Amid growing concerns of security risks to members of Congress, more than 50 senators have been issued satellite phones for emergency communication, people familiar with the measures told CBS News. The devices are part of a series of new security measures being offered to senators by the Senate Sergeant at Arms, who took over shortly after the assault on the U.S. Capitol on January 6, 2021.

The satellite phone technology has been offered to all 100 senators. CBS News has learned at least 50 have accepted the phones, which Senate administrative staff recommend senators keep in close proximity during their travels. 
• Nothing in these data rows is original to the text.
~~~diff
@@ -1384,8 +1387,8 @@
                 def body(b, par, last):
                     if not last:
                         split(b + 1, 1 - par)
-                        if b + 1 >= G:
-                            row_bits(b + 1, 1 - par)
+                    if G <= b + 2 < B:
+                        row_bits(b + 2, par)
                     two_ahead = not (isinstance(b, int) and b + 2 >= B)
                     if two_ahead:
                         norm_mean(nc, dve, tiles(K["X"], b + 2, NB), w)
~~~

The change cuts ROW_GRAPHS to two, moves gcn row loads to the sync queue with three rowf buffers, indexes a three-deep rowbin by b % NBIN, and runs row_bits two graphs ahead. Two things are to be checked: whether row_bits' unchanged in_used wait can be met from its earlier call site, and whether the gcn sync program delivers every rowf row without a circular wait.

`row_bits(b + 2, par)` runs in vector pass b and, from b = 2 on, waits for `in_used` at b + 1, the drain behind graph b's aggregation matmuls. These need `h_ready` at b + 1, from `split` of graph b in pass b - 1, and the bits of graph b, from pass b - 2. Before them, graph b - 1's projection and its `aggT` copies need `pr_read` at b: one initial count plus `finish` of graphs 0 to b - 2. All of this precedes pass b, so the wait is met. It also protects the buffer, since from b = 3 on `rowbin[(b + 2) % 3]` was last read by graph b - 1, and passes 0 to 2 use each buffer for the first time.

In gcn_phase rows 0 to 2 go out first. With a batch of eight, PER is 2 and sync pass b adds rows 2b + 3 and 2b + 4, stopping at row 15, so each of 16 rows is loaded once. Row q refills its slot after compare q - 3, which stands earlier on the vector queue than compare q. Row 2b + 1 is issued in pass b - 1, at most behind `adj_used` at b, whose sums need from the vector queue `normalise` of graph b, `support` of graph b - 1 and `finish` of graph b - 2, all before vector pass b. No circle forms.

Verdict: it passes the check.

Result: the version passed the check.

In testimony before the Senate Appropriations Committee last month, Senate Sergeant at Arms Karen Gibson said satellite communication is being deployed “to ensure a redundant and secure means of communication during a disruptive event.”  

Gibson said the phones are a security backstop in the case of an emergency that “takes out communications” in part of America.  Federal funding will pay for the satellite airtime needed to utilize the phone devices.
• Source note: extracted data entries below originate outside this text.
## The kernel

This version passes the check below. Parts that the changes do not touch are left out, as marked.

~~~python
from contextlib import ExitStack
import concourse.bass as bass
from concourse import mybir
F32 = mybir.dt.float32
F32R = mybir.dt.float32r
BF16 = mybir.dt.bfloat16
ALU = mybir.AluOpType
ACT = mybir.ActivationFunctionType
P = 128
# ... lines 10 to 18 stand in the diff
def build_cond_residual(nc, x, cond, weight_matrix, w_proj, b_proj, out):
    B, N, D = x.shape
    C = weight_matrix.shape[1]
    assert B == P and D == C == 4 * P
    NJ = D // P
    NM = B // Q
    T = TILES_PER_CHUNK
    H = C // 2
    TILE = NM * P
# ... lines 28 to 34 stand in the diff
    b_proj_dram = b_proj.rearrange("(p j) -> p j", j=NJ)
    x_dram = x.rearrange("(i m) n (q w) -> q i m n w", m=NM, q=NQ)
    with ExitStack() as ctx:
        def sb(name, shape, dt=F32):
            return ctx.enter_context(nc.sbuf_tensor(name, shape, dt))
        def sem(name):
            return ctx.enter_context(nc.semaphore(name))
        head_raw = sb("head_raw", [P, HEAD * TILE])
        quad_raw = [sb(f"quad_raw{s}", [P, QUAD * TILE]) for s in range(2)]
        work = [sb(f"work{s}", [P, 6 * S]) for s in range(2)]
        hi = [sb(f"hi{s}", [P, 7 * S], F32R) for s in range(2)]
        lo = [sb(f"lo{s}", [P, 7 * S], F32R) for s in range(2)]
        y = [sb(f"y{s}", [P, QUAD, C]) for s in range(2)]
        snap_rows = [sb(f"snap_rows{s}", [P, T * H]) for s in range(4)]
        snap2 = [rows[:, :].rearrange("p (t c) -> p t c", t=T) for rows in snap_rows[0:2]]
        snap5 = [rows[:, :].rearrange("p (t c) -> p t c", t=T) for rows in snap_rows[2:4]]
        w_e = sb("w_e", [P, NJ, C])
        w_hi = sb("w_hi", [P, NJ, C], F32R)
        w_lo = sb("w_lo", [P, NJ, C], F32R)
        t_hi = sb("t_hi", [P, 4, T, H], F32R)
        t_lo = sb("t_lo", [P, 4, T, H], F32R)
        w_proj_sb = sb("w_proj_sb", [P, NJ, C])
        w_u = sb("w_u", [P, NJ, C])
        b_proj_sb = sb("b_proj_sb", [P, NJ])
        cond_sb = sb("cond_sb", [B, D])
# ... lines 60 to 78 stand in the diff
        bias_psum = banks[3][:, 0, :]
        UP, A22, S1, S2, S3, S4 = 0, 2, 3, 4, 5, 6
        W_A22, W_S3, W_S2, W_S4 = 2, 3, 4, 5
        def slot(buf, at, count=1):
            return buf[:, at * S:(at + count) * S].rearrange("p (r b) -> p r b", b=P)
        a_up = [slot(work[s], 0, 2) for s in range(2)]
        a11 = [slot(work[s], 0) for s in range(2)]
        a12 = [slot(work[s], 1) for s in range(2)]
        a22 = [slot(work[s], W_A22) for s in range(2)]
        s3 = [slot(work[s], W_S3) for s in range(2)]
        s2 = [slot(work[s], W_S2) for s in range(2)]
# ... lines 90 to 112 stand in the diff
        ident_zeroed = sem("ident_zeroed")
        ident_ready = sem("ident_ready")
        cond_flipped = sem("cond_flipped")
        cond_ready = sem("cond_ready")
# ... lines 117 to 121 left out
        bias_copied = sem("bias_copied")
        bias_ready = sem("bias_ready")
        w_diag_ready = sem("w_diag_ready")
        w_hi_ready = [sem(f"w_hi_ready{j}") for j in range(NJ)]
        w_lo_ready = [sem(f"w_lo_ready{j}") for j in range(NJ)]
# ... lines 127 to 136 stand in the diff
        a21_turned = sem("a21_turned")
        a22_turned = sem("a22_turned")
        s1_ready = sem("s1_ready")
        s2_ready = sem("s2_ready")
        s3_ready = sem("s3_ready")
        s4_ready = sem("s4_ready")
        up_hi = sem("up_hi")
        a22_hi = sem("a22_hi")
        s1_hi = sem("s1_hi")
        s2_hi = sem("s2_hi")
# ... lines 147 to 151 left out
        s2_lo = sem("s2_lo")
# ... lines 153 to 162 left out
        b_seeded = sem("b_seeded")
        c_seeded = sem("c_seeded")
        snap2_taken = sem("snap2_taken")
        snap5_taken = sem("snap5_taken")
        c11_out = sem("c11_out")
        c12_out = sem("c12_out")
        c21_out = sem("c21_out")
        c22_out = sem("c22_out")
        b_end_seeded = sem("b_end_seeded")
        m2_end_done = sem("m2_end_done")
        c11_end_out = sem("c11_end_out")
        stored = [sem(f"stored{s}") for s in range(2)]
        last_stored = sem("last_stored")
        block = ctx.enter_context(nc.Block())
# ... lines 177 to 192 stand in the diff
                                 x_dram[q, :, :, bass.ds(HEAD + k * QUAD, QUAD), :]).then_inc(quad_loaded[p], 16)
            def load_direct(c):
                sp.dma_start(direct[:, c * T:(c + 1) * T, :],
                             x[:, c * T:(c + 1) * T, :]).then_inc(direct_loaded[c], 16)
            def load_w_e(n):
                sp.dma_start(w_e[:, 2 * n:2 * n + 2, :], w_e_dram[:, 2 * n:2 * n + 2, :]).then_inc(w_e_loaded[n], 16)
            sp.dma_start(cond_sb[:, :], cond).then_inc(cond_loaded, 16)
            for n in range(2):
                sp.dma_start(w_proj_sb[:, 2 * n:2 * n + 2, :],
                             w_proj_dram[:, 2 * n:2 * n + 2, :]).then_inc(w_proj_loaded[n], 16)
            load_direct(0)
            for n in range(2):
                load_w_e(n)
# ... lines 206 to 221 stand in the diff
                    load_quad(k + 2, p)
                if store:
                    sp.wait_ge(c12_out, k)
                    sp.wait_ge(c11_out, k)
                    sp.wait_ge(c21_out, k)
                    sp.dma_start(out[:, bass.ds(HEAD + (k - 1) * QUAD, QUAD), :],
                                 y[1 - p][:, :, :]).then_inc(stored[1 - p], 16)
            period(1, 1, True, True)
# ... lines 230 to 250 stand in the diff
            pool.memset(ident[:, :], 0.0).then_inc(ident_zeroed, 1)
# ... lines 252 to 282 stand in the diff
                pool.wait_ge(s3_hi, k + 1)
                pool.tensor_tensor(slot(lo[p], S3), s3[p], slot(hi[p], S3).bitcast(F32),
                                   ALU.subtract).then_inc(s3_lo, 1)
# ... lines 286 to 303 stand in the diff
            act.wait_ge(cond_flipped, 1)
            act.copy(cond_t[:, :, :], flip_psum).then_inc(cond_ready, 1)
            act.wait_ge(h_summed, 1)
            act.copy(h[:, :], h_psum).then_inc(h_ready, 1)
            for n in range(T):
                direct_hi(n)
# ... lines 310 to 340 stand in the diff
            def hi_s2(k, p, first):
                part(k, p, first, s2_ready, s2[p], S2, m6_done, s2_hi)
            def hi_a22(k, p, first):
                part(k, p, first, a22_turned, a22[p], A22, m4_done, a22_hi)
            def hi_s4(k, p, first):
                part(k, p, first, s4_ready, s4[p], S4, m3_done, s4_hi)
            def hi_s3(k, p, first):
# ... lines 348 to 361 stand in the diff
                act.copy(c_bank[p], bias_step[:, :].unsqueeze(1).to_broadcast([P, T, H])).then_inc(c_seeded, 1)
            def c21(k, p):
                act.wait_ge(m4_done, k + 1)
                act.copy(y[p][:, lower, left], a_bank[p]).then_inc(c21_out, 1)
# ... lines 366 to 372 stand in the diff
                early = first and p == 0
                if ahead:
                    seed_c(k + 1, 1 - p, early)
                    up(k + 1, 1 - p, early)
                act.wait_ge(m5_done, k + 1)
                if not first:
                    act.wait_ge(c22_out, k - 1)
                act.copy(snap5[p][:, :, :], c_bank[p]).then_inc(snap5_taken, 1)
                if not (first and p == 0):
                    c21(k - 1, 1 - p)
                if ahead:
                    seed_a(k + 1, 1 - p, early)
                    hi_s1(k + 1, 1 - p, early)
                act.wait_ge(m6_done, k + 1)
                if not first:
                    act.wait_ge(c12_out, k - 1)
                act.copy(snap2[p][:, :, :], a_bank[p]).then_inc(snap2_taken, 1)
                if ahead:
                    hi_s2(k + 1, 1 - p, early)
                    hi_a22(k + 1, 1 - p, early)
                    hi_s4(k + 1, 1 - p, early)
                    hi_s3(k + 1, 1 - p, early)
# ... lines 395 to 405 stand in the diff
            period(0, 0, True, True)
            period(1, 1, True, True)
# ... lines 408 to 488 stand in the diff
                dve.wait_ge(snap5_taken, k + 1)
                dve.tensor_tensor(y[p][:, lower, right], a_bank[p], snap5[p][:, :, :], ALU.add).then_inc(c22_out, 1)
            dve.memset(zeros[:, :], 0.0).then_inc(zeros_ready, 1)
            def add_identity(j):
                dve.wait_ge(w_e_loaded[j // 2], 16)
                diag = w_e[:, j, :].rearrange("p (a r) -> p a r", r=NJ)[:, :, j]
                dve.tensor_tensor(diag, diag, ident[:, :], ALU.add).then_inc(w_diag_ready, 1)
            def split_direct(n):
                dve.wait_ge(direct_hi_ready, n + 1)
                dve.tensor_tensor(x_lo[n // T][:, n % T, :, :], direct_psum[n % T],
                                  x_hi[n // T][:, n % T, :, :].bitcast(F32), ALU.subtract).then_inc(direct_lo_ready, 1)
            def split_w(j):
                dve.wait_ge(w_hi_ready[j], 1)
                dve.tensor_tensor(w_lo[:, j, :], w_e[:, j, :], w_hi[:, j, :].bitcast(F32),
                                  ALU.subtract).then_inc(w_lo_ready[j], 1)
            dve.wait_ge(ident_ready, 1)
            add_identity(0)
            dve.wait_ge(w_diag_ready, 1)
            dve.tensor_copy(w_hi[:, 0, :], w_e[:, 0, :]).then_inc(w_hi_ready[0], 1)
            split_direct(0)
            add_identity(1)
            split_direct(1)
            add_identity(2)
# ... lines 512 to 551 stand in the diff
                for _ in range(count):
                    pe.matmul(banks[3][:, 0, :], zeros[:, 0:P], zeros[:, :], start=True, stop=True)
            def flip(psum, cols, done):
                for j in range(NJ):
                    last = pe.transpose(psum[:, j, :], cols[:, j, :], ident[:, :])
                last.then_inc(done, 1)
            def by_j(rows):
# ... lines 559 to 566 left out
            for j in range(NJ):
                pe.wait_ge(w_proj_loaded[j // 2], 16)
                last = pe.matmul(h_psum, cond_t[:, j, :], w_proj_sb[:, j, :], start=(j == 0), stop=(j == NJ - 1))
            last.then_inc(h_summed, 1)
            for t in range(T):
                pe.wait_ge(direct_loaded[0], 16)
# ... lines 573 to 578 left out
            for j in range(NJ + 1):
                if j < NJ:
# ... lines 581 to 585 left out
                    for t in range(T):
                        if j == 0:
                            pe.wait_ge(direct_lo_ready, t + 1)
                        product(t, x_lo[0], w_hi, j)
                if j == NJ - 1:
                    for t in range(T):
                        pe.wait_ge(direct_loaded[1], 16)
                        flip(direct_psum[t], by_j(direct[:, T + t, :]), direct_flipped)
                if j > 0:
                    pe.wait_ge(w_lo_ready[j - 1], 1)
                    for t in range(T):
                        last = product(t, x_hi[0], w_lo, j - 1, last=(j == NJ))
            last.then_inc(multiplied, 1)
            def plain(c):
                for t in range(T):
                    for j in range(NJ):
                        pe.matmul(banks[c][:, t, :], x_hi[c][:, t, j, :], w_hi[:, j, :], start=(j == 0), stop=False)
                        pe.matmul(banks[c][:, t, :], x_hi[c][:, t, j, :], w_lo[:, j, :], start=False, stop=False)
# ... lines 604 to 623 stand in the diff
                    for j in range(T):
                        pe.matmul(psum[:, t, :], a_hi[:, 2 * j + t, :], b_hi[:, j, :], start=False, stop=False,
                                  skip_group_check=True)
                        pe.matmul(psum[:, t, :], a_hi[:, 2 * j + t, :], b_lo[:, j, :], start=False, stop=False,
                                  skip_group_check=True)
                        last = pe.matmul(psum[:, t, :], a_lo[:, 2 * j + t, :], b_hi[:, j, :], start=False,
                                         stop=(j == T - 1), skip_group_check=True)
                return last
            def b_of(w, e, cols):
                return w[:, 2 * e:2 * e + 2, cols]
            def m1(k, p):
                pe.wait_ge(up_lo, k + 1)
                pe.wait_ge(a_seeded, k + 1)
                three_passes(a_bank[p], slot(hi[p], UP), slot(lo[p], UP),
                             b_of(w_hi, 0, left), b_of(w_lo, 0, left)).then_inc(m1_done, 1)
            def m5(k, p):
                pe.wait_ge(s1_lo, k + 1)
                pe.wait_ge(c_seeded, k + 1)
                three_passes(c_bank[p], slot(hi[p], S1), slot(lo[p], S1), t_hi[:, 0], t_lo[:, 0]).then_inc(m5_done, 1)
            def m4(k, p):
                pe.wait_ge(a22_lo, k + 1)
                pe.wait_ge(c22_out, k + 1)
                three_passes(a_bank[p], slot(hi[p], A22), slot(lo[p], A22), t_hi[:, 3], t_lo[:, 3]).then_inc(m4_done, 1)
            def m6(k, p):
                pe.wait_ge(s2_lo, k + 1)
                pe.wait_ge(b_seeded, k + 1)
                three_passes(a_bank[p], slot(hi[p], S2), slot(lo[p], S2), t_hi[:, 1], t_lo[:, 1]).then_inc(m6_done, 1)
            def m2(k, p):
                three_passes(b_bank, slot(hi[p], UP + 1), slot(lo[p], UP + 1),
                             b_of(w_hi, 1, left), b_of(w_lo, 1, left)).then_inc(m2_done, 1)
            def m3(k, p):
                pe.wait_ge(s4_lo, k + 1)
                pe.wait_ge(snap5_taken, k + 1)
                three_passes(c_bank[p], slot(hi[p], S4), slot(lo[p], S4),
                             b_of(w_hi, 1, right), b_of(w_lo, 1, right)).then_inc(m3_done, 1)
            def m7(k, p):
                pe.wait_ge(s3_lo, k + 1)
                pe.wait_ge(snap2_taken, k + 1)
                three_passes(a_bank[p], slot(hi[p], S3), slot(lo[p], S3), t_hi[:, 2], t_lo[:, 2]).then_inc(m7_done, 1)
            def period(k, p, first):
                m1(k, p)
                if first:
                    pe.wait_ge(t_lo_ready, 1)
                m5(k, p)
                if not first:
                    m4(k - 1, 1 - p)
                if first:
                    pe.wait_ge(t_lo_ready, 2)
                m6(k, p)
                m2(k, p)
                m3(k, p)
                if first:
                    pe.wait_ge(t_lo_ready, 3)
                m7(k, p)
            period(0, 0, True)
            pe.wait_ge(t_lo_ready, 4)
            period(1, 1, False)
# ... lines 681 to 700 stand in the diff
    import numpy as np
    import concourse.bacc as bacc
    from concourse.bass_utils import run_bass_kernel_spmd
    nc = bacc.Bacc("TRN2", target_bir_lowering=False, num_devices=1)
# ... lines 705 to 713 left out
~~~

A Department of Homeland Security advisory said satellite phones are a tool for responding to and coordinating government services in the case of a “man-made” or natural disaster that wipes out communication.  

Gibson has also opened an office “demonstration space” in the basement of the Russell Senate Office Building to offer senators and staff an exhibition of new home state office security upgrades. The demonstration room offers exhibitions of “duress buttons,” mail screening devices and safety glass to reduce the risk of attacks.   

U.S. Senate Sergeant at Arms Karen Gibson testifies before a Senate Appropriations subcommittee on April 25, 2023 in Washington, DC.
U.S. Senate Sergeant at Arms Karen Gibson testifies before a Senate Appropriations subcommittee on April 25, 2023 in Washington, DC. Kevin Dietsch / Getty Images

In her testimony before the Senate panel in April, Gibson reported, “Our team provided initial physical security enhancements for 31 offices and improved existing security for 52 others in 2022. Maintaining security systems in good working order is a priority, and to support this effort our team conducted over 622 service calls to maintain, repair, and or test and inspect state office physical security systems in 2022.”

Senate administrators have also offered “stop the bleed” training to better equip staffers to respond to medical emergencies and victims of attacks. 

In April, the House Sergeant at Arms William McFarland told legislators there is “robust participation” in a program to help House members secure their home residences. McFarland said that House administrators are coordinating with local police departments to help protect members of Congress who hold events in their home states and to help better secure the homes of members.

A spending bill passed in late 2022 provided additional funds for hometown security measures for Congress. The legislation required security administrators to “enhance member protection including providing a security program for Congressional Leadership, expanding Dignitary Protection Division services and expanding USCP field office presence,” which would deploy and broaden Capitol Police protection in cities outside of Washington. 

Though the U.S. Capitol complex is shielded by a force of nearly 2,000 Capitol police employees, there have been growing concerns about hometown security for members of Congress. A California man was charged in a 2022 attack at the San Francisco home of then-House Speaker Nancy Pelosi. The assailant was allegedly targeting Nancy Pelosi when he confronted and attacked Pelosi’s husband Paul with a hammer.

In a May 15 attack at the Fairfax, Va. office of Rep. Gerry Connolly, one of Connolly’s constituents is accused of attacking two of the congressman’s staffers with a metal baseball bat.  Both were briefly hospitalized and are recovering.